He was also the music director and Composer for both the 1996 World Figure Skating Championships, and the 2001 IAAF World Championships in Athletics. The track and field event was broadcast to an estimated four billion viewers in over 200 countries and featured 45000 dancers, the Edmonton Symphony Orchestra, 80 drummers, and the recruiting of a one thousand voice choir.

==Music director/comedy improvisor==
Randall has been music director, pianist, composer and music improvisor for many theatrical comedy troupes.

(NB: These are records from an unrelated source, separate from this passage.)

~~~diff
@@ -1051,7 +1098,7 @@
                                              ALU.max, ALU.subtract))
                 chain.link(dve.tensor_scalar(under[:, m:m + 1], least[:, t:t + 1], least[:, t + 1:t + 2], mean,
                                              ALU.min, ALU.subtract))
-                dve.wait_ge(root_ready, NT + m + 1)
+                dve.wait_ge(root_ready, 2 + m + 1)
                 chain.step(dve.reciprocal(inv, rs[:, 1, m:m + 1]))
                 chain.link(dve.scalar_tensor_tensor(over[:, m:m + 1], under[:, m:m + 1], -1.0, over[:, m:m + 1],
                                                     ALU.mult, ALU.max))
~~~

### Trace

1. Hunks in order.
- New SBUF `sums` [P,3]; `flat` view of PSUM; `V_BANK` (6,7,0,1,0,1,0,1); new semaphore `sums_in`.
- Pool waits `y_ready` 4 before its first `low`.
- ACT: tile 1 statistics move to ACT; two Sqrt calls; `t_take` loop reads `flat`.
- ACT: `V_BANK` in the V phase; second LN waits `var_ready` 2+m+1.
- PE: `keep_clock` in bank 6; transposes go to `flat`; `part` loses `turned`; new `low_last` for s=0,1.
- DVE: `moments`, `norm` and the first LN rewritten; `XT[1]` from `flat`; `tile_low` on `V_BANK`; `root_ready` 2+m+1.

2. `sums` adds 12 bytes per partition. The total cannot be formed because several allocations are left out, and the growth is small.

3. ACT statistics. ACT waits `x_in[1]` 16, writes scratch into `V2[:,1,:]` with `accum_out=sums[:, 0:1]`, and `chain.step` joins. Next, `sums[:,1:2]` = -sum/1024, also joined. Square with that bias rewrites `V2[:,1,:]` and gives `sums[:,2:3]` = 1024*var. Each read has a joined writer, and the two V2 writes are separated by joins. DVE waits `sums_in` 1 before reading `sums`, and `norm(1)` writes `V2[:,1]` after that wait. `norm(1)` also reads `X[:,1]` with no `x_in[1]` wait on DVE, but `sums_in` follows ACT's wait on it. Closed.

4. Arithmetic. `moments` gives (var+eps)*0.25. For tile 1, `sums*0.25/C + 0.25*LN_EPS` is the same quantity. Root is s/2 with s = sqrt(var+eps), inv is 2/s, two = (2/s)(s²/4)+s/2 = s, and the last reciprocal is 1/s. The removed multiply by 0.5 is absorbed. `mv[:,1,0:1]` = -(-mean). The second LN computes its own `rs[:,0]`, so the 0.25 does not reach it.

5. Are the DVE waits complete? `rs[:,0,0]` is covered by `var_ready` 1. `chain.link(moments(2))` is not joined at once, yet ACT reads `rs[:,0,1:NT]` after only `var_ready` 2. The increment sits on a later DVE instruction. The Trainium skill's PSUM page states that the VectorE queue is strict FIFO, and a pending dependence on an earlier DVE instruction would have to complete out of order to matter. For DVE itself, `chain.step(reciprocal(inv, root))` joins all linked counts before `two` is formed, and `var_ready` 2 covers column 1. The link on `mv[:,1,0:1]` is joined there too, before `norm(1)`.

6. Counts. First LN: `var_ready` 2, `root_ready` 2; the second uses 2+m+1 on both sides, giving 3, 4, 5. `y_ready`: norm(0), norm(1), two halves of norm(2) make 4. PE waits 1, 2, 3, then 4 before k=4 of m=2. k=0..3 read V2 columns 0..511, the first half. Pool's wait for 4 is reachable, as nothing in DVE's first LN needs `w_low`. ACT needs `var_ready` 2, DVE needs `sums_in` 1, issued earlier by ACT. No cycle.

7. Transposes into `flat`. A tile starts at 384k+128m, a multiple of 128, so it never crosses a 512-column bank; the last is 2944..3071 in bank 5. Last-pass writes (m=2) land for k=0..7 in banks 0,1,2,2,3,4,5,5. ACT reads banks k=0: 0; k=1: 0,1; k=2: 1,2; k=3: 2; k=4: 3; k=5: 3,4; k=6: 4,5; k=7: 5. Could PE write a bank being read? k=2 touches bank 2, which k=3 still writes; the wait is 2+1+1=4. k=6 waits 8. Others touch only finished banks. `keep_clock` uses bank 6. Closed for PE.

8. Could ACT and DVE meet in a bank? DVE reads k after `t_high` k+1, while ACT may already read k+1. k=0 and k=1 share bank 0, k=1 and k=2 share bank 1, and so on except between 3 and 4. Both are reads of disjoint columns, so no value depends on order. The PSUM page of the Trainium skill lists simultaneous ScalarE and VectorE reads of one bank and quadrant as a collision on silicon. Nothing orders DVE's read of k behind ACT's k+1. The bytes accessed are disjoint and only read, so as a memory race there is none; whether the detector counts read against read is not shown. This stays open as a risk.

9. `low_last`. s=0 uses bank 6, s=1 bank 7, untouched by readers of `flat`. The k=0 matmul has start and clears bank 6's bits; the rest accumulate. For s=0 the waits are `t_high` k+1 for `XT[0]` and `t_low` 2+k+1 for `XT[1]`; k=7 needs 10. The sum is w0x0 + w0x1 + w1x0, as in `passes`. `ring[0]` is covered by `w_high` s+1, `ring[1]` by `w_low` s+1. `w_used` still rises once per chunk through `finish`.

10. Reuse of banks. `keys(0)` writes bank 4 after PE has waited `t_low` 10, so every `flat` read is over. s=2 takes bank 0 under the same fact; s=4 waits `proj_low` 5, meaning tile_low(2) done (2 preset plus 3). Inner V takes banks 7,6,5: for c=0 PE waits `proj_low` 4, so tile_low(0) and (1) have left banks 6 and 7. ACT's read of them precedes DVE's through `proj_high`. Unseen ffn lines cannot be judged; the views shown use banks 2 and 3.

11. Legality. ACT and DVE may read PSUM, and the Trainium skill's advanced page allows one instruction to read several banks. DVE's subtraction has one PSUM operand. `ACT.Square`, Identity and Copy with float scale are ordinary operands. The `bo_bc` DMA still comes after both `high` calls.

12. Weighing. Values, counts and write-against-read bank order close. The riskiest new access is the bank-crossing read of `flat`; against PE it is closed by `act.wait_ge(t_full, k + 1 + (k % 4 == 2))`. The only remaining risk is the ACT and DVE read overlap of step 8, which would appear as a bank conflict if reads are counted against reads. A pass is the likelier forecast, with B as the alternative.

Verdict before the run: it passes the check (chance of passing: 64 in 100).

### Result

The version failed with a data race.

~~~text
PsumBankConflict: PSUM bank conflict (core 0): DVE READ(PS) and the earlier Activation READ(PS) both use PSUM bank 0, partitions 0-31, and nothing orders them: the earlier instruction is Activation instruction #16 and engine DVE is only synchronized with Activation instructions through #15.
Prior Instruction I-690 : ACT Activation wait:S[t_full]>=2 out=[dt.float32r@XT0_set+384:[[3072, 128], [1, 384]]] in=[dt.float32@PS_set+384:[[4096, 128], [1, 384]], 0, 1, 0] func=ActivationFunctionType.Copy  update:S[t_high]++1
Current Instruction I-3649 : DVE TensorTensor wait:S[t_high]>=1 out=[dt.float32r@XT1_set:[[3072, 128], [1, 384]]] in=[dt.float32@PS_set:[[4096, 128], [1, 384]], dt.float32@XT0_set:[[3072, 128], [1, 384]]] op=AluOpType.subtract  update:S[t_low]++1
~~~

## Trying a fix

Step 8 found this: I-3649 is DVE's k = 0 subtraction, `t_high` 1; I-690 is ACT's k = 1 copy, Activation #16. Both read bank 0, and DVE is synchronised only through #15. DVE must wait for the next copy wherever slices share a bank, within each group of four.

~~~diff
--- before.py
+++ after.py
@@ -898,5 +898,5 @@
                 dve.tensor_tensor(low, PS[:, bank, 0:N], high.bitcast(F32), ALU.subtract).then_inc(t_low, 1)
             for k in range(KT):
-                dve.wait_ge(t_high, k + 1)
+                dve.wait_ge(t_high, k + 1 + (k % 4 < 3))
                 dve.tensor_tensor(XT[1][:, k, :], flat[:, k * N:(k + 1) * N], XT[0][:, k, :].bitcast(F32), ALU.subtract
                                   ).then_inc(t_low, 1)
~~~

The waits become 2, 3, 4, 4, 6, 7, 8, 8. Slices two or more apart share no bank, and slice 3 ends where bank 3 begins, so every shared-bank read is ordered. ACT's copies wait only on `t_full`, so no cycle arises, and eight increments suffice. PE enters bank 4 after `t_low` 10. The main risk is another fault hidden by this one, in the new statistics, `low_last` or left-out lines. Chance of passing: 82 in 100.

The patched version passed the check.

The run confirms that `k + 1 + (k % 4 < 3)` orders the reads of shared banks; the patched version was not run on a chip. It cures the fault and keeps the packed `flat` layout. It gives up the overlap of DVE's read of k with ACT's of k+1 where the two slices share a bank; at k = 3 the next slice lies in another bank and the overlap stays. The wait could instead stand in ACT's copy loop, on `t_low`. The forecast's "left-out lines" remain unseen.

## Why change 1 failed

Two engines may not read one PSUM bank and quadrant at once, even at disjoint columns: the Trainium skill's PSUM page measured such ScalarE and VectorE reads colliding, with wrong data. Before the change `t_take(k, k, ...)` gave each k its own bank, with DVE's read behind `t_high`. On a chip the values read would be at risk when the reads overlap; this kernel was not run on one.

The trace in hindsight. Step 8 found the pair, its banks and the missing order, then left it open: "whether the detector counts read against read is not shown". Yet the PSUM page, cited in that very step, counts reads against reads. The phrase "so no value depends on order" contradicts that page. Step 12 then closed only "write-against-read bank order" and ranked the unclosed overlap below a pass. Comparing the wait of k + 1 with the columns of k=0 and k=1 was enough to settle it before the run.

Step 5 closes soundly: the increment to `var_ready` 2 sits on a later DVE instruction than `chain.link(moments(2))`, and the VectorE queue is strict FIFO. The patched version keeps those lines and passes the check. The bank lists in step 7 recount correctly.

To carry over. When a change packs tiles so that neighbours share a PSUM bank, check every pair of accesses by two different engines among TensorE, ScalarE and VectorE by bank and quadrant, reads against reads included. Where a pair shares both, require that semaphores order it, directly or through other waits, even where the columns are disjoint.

His work in comedy began in the 1980s in Edmonton, Toronto, and Santa Monica collaborating with The Second City. His first show for them was directed by Catherine O'Hara, and he later worked with Robin Duke, Ron James, Debra McGrath, Richard Kind, Bruce Pirrie, Sandy Belkovske, and Mike Myers. He also appeared on SCTV as a Turkish border guard in the scene "The Midnight Express" where Eugene Levy and Tony Rosato play Abbott and Costello smuggling hashish. While in Santa Monica, he house sat for Ryan Stiles who was recording his first "Whose Line Is It" series in England.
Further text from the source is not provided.